ABOUT THIS TASK: Could you print the lines below exactly, from the one holding "Open is how" through the last line, with no other output?

*** RECORDS FOR THIS EXERCISE Section Begins ***

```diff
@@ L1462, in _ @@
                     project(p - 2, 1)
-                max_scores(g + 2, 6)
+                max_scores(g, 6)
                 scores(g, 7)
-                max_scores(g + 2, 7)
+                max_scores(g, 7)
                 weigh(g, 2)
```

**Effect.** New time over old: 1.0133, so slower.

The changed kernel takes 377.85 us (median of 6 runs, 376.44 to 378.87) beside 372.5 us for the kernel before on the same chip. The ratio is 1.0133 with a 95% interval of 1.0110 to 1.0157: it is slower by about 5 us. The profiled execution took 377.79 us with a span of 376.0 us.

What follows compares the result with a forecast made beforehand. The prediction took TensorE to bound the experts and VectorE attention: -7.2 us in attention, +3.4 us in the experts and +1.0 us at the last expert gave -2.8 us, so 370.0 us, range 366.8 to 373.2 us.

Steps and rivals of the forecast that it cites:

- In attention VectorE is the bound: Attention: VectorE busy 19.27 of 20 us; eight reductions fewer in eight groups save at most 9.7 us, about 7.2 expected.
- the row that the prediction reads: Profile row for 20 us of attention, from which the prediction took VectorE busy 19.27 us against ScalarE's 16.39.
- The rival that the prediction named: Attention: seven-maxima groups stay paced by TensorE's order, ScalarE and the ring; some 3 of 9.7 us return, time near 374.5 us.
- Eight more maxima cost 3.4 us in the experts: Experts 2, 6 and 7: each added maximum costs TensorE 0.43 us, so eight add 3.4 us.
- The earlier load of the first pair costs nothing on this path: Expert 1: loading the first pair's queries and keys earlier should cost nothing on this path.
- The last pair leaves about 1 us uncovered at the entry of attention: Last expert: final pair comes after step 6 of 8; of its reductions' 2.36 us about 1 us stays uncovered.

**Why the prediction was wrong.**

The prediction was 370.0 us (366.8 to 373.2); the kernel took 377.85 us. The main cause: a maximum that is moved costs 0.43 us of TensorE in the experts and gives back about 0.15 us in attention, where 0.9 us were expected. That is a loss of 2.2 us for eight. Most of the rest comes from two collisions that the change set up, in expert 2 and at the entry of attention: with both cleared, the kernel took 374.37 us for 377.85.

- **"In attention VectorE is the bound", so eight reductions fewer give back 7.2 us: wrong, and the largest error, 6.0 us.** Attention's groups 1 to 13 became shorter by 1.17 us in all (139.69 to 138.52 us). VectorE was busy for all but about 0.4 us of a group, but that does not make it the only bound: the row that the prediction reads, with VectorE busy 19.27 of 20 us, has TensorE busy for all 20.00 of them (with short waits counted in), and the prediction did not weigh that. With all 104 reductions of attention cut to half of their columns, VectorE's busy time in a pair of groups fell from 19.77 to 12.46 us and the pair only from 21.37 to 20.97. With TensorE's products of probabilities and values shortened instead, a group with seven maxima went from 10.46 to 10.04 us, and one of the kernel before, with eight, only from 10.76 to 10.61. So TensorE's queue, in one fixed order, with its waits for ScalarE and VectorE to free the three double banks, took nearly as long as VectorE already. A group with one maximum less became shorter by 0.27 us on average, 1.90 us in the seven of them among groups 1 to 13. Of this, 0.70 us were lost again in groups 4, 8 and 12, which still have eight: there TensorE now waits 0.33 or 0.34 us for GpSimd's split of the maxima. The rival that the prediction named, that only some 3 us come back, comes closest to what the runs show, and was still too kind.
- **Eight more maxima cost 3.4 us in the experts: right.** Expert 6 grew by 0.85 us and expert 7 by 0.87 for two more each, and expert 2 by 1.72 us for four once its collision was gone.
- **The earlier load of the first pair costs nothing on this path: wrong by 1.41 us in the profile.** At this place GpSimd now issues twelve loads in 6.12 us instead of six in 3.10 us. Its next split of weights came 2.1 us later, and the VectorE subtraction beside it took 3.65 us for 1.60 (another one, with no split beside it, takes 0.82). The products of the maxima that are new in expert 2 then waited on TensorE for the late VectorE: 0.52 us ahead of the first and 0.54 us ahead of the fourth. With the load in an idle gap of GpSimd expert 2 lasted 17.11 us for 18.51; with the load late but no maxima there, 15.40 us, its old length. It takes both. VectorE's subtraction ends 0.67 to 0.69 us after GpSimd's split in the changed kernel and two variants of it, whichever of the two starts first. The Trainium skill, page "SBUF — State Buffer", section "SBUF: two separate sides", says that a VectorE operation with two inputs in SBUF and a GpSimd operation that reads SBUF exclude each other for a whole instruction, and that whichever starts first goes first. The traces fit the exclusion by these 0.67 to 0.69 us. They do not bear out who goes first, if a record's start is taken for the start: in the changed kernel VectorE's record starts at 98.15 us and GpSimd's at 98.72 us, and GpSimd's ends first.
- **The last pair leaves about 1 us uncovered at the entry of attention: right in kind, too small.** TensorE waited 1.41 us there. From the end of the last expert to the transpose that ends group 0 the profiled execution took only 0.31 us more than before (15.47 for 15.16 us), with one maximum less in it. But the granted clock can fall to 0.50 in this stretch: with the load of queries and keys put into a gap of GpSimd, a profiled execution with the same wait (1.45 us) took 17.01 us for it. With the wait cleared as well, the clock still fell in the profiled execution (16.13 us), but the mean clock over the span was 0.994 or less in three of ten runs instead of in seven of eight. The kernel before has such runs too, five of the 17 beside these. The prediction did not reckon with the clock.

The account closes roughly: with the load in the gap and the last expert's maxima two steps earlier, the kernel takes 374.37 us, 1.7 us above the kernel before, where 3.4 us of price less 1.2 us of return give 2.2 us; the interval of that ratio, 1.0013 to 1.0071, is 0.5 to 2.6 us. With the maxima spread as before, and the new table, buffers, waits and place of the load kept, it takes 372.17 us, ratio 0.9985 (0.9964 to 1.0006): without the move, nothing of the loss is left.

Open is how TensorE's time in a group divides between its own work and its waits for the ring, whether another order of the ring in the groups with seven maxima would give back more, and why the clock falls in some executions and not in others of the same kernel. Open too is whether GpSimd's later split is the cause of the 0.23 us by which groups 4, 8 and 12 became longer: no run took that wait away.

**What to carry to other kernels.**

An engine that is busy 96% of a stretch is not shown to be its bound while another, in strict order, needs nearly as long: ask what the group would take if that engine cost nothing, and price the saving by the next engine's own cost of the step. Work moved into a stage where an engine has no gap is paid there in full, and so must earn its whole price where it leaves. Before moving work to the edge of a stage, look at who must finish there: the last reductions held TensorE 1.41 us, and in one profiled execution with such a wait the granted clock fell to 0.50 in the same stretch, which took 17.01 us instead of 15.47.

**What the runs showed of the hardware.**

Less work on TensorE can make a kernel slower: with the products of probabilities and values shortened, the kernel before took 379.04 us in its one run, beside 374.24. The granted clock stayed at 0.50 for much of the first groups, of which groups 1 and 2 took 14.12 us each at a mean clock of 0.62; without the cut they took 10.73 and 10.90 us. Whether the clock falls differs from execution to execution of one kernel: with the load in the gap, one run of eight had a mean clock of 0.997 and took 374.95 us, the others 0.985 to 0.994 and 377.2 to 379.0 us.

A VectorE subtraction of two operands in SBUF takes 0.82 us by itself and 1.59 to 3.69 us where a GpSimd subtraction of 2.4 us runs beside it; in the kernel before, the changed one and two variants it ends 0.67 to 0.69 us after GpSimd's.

*** RECORDS FOR THIS EXERCISE Section Ends ***

SOLUTION FOR THIS EXERCISE:
Open is how TensorE's time in a group divides between its own work and its waits for the ring, whether another order of the ring in the groups with seven maxima would give back more, and why the clock falls in some executions and not in others of the same kernel. Open too is whether GpSimd's later split is the cause of the 0.23 us by which groups 4, 8 and 12 became longer: no run took that wait away.

**What to carry to other kernels.**

An engine that is busy 96% of a stretch is not shown to be its bound while another, in strict order, needs nearly as long: ask what the group would take if that engine cost nothing, and price the saving by the next engine's own cost of the step. Work moved into a stage where an engine has no gap is paid there in full, and so must earn its whole price where it leaves. Before moving work to the edge of a stage, look at who must finish there: the last reductions held TensorE 1.41 us, and in one profiled execution with such a wait the granted clock fell to 0.50 in the same stretch, which took 17.01 us instead of 15.47.

**What the runs showed of the hardware.**

Less work on TensorE can make a kernel slower: with the products of probabilities and values shortened, the kernel before took 379.04 us in its one run, beside 374.24. The granted clock stayed at 0.50 for much of the first groups, of which groups 1 and 2 took 14.12 us each at a mean clock of 0.62; without the cut they took 10.73 and 10.90 us. Whether the clock falls differs from execution to execution of one kernel: with the load in the gap, one run of eight had a mean clock of 0.997 and took 374.95 us, the others 0.985 to 0.994 and 377.2 to 379.0 us.

A VectorE subtraction of two operands in SBUF takes 0.82 us by itself and 1.59 to 3.69 us where a GpSimd subtraction of 2.4 us runs beside it; in the kernel before, the changed one and two variants it ends 0.67 to 0.69 us after GpSimd's.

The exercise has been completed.